Fig. 25-35 shows a variable “air gap” capacitor for manual tuning. Alternate plates are connected together; one group of plates is fixed in position, and the other group is capable of rotation. Consider a capacitor of$\mathit{n}\mathbf{=}\mathbf{8}$plates of alternating polarity, each plate having area$\mathit{A}\mathbf{=}\mathbf{1}\mathbf{.}\mathbf{25}\mathbf{}\mathit{c}\mathit{m}\mathbf{2}$ and separated from adjacent plates by distance $\mathit{d}\mathbf{=}\mathbf{3}\mathbf{.}\mathbf{40}\mathit{m}\mathit{m}$What is the maximum capacitance of the device?

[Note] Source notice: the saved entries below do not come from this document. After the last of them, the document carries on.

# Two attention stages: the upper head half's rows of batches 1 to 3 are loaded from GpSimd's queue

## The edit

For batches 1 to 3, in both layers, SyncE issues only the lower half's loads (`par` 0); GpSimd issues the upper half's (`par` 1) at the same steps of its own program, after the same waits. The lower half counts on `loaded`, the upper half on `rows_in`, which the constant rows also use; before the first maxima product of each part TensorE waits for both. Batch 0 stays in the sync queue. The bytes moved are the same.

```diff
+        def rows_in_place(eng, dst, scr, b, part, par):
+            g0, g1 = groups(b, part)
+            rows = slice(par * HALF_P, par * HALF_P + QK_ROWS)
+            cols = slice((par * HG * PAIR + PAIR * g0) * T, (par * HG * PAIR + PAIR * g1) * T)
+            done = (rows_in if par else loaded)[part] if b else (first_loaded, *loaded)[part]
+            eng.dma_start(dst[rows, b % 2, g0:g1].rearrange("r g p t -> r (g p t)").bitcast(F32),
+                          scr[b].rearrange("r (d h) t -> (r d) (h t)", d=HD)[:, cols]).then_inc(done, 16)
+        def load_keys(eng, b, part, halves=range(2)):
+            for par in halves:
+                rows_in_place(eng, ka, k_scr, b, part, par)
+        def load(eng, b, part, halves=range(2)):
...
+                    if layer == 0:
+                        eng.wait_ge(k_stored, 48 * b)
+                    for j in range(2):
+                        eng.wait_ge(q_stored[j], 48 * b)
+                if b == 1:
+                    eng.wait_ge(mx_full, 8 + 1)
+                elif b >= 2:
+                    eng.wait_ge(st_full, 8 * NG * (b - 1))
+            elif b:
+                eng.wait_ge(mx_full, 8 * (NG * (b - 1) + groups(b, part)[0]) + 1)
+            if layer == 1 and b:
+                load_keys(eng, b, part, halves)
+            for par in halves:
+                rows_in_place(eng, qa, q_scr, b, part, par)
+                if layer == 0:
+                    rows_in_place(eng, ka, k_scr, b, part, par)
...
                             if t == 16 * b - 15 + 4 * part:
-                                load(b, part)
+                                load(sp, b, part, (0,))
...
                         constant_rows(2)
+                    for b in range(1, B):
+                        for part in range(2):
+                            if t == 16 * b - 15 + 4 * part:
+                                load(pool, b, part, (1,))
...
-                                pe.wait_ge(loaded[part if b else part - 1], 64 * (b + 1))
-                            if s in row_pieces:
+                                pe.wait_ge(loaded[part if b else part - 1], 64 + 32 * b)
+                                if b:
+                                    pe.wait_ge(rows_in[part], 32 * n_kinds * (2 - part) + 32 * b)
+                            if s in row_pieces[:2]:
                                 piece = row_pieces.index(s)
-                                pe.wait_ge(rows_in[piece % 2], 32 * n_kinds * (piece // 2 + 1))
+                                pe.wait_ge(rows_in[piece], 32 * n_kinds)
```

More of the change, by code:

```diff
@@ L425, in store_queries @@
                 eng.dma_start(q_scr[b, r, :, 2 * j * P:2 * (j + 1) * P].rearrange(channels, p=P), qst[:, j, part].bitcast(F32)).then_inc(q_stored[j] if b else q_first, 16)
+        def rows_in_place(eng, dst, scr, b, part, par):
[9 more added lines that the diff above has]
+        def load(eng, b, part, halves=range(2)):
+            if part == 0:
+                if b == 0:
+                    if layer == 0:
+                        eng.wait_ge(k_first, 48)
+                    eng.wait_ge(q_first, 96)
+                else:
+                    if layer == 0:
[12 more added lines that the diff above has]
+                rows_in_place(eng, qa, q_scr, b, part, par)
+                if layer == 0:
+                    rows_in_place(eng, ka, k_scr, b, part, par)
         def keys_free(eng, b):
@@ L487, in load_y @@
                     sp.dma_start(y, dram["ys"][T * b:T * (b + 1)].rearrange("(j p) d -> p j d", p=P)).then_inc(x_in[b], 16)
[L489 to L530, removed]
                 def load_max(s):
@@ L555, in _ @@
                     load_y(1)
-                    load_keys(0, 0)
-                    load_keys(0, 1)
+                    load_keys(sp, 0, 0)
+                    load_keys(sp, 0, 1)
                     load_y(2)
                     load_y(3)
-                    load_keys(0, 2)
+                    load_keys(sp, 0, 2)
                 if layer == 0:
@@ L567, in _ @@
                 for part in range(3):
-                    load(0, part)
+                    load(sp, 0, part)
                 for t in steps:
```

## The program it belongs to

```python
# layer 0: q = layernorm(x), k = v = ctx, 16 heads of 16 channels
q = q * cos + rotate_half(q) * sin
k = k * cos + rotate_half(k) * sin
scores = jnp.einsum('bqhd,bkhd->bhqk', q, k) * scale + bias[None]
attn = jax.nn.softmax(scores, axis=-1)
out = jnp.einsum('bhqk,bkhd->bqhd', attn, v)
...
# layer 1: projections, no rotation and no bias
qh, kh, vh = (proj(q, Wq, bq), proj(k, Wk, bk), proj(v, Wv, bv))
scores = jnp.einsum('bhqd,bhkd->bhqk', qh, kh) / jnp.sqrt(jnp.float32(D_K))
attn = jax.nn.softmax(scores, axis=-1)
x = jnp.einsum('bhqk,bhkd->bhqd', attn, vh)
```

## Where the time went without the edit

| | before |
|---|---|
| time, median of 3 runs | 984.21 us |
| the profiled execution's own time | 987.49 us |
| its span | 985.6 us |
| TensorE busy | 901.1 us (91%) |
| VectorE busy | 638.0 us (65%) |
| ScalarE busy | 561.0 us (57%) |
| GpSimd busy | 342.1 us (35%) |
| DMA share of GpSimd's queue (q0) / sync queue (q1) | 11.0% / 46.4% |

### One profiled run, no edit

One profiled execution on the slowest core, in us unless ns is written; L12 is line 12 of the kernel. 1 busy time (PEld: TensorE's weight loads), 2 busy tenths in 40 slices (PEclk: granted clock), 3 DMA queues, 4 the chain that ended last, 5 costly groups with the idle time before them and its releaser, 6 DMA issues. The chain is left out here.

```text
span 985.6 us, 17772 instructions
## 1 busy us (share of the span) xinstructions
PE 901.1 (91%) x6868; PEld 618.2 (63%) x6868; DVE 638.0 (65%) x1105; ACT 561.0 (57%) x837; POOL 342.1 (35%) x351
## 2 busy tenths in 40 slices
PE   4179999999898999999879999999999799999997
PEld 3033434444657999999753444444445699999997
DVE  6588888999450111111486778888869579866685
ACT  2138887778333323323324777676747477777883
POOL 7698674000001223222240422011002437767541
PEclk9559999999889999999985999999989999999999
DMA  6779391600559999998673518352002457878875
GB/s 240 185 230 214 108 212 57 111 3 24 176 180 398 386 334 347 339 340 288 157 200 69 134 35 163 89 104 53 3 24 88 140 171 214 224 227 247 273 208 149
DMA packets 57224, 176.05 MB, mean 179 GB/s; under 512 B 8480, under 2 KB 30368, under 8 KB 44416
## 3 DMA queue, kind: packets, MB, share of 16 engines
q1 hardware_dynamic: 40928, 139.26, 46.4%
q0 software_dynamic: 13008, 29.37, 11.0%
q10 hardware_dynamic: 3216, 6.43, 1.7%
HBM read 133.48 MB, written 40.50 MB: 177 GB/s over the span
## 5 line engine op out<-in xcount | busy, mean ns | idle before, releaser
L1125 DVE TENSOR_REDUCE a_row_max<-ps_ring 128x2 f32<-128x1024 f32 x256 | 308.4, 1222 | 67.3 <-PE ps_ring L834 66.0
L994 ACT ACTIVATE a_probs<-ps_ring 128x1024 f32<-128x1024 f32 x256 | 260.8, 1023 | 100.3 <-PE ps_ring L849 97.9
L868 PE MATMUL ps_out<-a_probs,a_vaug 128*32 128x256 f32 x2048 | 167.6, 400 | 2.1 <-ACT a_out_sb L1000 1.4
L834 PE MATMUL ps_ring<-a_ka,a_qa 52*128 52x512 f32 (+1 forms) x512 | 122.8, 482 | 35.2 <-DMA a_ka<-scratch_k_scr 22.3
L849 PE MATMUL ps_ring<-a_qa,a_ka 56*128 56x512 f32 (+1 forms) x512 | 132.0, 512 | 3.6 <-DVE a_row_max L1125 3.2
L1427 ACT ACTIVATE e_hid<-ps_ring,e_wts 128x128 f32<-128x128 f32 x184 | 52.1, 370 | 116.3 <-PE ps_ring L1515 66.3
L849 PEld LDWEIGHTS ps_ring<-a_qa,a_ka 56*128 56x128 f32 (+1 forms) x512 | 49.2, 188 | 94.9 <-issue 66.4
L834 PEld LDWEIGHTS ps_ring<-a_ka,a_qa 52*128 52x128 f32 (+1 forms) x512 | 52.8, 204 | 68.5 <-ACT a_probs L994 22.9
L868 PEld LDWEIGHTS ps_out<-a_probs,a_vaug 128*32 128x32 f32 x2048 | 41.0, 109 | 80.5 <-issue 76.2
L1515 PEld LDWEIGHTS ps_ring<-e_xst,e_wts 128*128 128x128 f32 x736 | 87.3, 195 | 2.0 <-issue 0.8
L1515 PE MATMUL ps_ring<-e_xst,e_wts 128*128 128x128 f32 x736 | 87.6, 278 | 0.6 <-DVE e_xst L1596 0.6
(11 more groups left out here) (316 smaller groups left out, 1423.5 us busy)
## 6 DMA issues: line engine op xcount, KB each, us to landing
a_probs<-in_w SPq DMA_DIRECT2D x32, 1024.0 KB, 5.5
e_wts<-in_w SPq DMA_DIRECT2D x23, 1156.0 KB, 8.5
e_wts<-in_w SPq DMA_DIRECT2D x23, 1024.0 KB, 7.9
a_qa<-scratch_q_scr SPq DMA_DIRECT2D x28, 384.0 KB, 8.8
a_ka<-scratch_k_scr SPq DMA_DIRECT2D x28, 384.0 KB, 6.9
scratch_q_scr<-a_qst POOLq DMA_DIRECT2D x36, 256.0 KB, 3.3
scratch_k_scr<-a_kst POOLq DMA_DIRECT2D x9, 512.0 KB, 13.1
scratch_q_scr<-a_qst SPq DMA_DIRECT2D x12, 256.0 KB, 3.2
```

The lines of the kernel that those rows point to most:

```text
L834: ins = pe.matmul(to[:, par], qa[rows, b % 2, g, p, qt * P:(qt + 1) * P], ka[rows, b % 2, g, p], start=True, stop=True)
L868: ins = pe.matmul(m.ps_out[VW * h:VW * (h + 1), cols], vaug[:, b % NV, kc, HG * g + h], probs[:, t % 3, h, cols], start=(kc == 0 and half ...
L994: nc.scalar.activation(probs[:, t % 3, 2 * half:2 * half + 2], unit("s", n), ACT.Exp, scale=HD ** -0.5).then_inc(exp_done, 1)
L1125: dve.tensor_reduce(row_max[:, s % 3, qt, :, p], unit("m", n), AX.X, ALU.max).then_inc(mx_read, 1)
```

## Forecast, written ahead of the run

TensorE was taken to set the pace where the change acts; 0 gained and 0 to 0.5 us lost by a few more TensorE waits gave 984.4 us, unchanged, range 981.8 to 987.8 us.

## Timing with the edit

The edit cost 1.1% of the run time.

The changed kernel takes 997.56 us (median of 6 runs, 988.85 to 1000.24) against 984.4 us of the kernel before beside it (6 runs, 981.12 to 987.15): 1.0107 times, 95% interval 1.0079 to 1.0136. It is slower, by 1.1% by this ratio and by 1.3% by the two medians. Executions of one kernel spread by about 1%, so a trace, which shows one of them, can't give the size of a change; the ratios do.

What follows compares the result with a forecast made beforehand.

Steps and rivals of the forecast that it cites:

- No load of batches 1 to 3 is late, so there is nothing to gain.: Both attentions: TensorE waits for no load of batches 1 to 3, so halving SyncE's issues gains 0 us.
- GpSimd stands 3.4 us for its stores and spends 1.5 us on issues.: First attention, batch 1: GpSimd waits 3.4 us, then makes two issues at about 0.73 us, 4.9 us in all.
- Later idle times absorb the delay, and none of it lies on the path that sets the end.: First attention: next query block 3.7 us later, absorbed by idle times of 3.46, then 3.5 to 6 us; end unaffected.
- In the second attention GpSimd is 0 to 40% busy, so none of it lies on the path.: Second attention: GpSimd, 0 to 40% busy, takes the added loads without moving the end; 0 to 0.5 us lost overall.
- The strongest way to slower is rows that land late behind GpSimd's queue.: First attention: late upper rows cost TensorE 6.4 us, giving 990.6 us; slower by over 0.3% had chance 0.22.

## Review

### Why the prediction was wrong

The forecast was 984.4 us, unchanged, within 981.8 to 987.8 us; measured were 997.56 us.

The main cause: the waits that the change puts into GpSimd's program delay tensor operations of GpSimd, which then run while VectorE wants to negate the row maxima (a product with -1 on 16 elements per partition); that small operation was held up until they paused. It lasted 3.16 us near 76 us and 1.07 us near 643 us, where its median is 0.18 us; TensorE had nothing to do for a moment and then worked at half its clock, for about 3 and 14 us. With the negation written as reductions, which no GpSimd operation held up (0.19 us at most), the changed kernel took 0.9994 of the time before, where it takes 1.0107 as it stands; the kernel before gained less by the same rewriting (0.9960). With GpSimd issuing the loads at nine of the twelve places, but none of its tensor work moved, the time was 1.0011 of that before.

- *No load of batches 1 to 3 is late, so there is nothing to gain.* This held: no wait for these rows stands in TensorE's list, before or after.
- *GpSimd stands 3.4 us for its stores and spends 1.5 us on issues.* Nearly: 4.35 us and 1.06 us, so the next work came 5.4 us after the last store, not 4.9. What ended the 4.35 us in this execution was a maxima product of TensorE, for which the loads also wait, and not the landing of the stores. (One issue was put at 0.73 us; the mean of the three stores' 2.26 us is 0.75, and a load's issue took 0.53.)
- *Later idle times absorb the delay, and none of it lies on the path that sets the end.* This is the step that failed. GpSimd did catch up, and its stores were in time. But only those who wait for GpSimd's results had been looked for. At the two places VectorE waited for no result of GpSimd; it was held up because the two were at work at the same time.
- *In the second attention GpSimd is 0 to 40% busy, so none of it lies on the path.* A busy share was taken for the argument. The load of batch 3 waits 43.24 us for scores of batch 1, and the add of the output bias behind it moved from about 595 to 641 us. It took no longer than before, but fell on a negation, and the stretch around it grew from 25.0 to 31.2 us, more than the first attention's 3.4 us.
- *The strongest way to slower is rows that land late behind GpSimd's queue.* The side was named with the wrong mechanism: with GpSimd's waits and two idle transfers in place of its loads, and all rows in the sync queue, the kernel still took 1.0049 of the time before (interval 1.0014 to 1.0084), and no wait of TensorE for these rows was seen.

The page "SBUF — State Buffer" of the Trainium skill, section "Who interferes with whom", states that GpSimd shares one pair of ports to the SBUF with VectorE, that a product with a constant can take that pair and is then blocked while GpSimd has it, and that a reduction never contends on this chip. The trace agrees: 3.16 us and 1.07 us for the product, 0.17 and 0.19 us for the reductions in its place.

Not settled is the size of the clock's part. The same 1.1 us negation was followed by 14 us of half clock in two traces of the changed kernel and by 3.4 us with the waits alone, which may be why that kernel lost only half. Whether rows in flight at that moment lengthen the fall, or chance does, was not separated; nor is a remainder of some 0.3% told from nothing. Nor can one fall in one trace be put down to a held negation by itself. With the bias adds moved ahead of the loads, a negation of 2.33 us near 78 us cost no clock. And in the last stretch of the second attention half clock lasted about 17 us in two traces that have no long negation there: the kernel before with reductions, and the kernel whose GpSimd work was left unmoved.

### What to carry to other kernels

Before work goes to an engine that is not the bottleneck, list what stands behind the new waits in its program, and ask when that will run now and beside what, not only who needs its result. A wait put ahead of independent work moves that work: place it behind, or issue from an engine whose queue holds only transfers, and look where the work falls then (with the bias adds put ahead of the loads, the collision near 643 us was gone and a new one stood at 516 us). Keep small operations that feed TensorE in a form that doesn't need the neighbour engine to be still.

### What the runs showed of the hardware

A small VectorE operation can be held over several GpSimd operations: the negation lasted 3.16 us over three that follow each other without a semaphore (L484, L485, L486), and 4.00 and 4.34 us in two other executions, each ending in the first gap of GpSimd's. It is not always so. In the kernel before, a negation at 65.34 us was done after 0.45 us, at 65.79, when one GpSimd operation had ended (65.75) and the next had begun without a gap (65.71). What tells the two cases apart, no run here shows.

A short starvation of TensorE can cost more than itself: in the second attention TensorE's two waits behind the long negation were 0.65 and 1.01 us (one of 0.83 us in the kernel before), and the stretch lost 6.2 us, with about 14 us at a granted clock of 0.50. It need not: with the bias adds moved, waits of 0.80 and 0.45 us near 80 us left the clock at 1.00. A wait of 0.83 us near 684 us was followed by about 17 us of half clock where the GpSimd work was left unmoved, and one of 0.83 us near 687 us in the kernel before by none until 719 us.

$$\begin{gathered} \mathrm{n}=8 \\ \mathrm{A}=1.25{\mathrm{cm}}^2\left(\frac{{10}^{-4}{\mathrm{m}}^2}{1{\mathrm{cm}}^2}\right)=1.25\times {10}^{-4}{\mathrm{m}}^2 \\ \mathrm{d}=3.40\mathrm{mm}\left(\frac{{10}^{-3}\mathrm{m}}{1\mathrm{mm}}\right)=3.40\times {10}^{-3}\mathrm{m} \end{gathered}$$

Capacitance is directly proportional to area. So the surface area of the capacitor will be the capacitance. The whole capacitor consists of (n-1)identical single capacitors connected in parallel. Each capacitor has a surface areaand plate separation d. The maximum capacitance can be calculated by using the equation 25-9

Formulae are as follows:

$\mathrm{C}=\frac{{\mathrm{\epsilon }}_0\mathrm{A}}{\mathrm{d}}$

Where C is capacitance, A is the area, and d is distance.

But for (n-1) capacitors,

$\mathrm{C}=\frac{\left(\mathrm{n}-1\right){\mathrm{\epsilon }}_0\mathrm{A}}{\mathrm{d}}$

By substituting the given values,

$$\begin{gathered} \mathrm{C}=\frac{\left(8-1\right)\times 8.85\times {10}^{-12}\mathrm{F}/\mathrm{m}\times 1.25\times {10}^{-4}{\mathrm{m}}^2}{3.40\times {10}^{-3}\mathrm{m}} \\ =\frac{7\times 8.85\times {10}^{-12}\mathrm{F}/\mathrm{m}\times 1.25\times {10}^{-4}{\mathrm{m}}^2}{3.40\times {10}^{-3}\mathrm{m}} \\ =2.28\times {10}^{-12}\mathrm{F} \end{gathered}$$

Hence, the maximum capacitance of the device is $\mathrm{C}=2.28\times {10}^{-12}\mathrm{F}$.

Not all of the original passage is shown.